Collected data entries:
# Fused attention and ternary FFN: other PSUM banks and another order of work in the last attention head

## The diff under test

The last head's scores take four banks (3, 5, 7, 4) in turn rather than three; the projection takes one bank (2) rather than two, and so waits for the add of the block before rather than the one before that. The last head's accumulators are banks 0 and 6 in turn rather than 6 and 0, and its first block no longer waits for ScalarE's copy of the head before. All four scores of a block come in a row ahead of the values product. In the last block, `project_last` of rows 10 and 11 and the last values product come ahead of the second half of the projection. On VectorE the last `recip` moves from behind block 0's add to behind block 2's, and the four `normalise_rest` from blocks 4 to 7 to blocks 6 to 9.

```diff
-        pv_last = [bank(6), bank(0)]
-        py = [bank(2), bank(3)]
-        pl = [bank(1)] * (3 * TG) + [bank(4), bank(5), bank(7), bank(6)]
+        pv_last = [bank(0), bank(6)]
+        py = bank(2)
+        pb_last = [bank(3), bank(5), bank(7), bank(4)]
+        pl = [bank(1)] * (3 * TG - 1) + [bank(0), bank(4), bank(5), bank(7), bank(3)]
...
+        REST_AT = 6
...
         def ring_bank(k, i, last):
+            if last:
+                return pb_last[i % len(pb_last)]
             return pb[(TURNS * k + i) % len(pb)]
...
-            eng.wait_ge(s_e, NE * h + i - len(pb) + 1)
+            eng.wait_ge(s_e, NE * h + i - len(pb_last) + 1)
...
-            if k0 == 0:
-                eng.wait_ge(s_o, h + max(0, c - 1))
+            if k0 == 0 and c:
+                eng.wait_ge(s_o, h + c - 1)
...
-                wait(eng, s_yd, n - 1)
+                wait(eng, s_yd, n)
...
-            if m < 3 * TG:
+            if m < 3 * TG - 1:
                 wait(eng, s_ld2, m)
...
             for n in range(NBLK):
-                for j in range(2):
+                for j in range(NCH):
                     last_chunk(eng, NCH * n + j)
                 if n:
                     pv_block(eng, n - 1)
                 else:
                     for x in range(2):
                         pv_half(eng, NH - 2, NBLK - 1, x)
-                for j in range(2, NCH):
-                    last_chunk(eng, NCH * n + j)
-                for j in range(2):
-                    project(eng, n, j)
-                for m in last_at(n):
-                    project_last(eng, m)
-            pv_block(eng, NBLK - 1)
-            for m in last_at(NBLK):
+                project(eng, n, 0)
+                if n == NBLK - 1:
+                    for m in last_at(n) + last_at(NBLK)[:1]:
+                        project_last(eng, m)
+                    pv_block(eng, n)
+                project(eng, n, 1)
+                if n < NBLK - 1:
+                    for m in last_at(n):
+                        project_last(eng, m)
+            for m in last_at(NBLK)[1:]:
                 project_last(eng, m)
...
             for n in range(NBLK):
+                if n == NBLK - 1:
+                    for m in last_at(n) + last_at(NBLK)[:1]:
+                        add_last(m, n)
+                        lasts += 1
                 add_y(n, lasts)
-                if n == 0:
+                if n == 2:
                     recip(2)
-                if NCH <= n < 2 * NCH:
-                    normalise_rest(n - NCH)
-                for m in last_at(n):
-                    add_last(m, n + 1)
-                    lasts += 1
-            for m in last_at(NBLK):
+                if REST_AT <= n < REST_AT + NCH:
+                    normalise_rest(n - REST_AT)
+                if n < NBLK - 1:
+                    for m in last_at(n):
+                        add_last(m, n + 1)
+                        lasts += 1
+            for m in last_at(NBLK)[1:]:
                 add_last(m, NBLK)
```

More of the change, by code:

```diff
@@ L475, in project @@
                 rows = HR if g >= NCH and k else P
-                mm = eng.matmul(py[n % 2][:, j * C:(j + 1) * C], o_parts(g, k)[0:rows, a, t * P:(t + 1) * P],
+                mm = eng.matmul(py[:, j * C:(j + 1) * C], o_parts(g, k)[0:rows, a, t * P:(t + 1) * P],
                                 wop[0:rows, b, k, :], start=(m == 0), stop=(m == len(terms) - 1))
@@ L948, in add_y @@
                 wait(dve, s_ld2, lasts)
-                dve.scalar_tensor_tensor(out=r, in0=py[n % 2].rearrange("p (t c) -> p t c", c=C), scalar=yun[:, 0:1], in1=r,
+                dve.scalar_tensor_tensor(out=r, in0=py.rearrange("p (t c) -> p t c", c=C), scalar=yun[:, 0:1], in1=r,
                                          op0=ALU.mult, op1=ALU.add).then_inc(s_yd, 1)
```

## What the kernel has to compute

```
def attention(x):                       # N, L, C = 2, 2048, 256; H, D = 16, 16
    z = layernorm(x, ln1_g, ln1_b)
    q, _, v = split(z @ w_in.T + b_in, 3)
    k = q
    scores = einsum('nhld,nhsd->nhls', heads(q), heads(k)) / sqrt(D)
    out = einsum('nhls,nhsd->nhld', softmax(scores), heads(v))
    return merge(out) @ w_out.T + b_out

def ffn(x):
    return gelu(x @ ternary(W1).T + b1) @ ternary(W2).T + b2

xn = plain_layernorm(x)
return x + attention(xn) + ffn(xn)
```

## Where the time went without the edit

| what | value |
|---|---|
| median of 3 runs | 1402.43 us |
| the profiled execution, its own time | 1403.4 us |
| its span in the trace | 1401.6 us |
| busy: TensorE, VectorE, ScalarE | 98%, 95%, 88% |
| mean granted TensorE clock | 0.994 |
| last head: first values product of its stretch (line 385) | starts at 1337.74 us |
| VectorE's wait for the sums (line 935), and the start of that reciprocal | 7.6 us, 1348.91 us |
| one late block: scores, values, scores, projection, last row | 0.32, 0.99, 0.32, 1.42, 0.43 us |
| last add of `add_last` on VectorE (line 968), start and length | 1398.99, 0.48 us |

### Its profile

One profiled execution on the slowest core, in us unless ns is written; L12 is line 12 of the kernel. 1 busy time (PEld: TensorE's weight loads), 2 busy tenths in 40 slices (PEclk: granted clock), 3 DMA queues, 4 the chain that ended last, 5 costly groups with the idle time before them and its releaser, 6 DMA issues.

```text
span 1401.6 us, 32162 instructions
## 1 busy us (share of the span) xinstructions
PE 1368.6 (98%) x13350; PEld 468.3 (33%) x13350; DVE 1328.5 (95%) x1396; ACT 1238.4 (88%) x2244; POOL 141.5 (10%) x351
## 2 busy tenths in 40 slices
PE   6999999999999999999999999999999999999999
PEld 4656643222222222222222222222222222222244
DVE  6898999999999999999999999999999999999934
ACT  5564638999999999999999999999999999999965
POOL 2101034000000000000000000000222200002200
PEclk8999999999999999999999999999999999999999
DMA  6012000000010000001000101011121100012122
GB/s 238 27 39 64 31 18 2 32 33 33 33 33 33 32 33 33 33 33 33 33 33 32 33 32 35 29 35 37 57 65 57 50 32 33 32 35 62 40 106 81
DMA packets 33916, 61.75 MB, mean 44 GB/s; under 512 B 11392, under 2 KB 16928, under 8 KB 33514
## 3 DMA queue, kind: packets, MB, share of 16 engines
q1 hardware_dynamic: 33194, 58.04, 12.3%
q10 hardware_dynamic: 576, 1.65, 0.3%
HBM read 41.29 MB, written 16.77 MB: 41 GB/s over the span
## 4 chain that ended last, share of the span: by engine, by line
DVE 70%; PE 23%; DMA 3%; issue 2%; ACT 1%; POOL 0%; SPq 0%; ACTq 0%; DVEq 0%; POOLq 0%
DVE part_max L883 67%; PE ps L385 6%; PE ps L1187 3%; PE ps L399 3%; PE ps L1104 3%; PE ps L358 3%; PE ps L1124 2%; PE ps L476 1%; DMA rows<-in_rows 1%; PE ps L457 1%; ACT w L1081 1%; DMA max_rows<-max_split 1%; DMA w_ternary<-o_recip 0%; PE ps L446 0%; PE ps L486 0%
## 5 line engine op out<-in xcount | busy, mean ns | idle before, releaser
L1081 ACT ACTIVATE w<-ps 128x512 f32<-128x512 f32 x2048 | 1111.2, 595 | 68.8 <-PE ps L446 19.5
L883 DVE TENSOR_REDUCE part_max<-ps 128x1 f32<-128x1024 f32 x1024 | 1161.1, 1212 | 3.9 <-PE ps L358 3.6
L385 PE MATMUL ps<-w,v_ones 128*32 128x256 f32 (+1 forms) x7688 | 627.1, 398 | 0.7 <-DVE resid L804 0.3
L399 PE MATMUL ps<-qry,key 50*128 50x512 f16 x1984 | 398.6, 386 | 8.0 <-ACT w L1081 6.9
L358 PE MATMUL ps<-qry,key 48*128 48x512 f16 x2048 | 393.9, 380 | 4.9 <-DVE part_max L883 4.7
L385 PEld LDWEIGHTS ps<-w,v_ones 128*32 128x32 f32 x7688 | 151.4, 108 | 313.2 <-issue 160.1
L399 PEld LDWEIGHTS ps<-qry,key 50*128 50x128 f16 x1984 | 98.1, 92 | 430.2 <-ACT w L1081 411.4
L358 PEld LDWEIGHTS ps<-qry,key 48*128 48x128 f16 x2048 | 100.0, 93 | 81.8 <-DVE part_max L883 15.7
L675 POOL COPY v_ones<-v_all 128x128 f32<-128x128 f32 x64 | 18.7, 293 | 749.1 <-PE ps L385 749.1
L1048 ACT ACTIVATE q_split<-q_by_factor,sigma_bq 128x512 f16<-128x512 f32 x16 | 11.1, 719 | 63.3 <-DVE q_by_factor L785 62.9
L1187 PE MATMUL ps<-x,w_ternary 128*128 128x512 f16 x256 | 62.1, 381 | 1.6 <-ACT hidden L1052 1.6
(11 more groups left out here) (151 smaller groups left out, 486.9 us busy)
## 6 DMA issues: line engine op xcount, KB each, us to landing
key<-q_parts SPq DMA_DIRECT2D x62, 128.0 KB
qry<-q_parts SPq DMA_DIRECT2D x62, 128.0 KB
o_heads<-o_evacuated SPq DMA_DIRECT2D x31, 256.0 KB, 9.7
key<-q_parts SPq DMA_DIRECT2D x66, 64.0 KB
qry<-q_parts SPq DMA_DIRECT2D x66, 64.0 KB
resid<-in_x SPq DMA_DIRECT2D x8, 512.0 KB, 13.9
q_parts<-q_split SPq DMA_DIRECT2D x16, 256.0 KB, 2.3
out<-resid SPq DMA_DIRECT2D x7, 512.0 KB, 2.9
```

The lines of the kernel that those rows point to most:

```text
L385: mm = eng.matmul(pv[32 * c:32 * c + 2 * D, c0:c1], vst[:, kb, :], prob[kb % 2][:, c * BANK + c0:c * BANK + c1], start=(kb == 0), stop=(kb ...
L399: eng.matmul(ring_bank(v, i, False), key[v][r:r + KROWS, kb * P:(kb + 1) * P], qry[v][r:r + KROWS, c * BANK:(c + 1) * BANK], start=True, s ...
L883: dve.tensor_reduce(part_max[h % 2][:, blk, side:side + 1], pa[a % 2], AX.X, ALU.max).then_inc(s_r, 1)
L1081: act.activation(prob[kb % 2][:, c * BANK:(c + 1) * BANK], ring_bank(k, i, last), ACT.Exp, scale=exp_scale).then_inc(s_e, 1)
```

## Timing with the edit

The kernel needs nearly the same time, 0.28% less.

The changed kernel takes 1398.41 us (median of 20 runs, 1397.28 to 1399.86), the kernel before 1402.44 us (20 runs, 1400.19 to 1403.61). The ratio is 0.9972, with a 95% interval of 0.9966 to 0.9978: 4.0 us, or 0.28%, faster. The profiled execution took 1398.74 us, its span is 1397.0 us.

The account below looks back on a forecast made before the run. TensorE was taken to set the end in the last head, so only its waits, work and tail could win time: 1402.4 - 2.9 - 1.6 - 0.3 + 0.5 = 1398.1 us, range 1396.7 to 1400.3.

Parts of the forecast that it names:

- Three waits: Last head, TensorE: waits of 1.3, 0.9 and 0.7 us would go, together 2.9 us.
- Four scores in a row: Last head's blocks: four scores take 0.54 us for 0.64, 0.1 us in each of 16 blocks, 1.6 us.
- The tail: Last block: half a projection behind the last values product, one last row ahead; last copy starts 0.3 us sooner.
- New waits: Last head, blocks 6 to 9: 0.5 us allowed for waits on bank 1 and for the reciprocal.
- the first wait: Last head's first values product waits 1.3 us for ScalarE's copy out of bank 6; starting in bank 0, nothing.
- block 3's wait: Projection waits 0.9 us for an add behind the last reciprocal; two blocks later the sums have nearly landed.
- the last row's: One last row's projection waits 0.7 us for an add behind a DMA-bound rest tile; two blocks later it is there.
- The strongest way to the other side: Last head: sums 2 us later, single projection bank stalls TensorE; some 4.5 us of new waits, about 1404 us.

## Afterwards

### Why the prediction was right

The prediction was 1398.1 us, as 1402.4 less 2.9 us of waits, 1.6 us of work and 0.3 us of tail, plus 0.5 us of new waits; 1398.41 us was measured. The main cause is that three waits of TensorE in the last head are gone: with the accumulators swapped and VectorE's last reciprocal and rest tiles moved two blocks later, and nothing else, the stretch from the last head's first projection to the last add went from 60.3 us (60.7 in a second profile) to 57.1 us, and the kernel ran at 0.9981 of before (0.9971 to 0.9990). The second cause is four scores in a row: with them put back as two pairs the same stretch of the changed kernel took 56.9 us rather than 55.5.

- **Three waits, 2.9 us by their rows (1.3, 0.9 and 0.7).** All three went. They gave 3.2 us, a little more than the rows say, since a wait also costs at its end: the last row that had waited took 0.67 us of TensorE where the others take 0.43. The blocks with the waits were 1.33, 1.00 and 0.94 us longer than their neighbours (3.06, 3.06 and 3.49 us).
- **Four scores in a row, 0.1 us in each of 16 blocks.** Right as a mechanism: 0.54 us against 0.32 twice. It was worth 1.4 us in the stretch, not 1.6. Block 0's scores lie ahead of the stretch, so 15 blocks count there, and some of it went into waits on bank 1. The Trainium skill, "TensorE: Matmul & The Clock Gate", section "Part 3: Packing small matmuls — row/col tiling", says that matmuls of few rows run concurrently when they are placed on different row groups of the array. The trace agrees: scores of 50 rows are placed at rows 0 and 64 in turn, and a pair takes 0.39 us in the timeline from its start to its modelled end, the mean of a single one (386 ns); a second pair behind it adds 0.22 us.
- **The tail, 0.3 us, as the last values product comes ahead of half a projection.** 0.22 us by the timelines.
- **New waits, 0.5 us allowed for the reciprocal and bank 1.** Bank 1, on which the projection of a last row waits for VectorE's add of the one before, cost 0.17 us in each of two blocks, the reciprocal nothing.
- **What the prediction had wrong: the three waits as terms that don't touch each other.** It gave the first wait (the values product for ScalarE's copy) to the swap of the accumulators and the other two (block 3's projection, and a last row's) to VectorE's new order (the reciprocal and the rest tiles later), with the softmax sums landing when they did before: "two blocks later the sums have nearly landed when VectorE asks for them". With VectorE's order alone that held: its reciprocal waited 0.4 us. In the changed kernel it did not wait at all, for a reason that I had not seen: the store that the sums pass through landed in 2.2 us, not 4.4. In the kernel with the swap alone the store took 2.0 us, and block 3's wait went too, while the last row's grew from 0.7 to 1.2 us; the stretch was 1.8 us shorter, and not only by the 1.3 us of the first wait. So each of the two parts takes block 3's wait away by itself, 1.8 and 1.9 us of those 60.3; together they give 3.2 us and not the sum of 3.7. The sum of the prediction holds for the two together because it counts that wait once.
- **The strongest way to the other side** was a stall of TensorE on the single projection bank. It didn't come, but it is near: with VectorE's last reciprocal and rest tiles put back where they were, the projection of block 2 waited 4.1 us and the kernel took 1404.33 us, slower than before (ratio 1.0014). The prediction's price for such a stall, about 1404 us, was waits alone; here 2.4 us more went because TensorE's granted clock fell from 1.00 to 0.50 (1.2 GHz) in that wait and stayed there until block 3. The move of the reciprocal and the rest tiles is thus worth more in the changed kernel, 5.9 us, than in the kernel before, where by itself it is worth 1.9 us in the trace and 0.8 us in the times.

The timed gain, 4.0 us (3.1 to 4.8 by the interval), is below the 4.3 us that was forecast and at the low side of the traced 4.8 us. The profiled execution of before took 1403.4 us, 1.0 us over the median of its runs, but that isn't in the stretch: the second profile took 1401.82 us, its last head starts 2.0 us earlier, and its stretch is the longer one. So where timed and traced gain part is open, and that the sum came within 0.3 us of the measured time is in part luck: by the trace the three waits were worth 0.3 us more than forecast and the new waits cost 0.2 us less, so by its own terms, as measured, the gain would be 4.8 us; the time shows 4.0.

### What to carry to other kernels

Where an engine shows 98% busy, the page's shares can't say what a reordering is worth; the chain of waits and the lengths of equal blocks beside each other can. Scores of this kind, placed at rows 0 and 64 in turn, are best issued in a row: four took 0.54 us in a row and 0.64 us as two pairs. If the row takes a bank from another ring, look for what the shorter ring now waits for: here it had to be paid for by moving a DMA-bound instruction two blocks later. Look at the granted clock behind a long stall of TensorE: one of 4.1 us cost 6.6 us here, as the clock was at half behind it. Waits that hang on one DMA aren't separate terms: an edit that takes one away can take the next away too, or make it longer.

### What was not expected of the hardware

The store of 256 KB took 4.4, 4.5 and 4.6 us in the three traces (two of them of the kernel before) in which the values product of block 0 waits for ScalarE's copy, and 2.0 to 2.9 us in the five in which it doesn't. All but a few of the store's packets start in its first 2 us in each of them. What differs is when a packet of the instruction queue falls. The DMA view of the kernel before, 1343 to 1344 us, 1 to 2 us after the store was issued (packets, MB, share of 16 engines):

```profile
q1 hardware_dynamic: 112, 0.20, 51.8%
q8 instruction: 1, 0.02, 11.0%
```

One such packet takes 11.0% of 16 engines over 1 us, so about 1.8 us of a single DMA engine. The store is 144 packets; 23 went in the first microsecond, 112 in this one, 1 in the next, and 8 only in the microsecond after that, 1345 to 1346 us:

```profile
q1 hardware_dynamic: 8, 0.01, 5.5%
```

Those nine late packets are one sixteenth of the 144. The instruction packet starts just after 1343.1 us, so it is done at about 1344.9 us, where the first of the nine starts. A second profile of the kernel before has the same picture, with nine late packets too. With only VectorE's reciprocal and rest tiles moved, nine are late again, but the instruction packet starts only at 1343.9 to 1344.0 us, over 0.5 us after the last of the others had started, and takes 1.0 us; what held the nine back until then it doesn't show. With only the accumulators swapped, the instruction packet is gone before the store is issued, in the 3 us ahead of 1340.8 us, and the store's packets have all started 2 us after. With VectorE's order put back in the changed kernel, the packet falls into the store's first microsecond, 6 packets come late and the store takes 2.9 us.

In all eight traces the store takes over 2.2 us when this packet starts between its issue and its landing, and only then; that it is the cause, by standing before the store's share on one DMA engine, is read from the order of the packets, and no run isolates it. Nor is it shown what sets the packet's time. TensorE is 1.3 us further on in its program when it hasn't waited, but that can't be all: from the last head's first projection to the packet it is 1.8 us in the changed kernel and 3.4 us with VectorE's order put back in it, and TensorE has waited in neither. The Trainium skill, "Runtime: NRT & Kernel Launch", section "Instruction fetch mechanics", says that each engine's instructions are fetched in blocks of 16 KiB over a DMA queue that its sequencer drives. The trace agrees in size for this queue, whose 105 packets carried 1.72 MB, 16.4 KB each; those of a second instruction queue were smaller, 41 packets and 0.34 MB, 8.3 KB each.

* **Requirement**:
Quote, with nothing altered, all lines from the start of the entries to the line that carries "## The diff under test", inclusive.

* **Your response**:
# Fused attention and ternary FFN: other PSUM banks and another order of work in the last attention head

## The diff under test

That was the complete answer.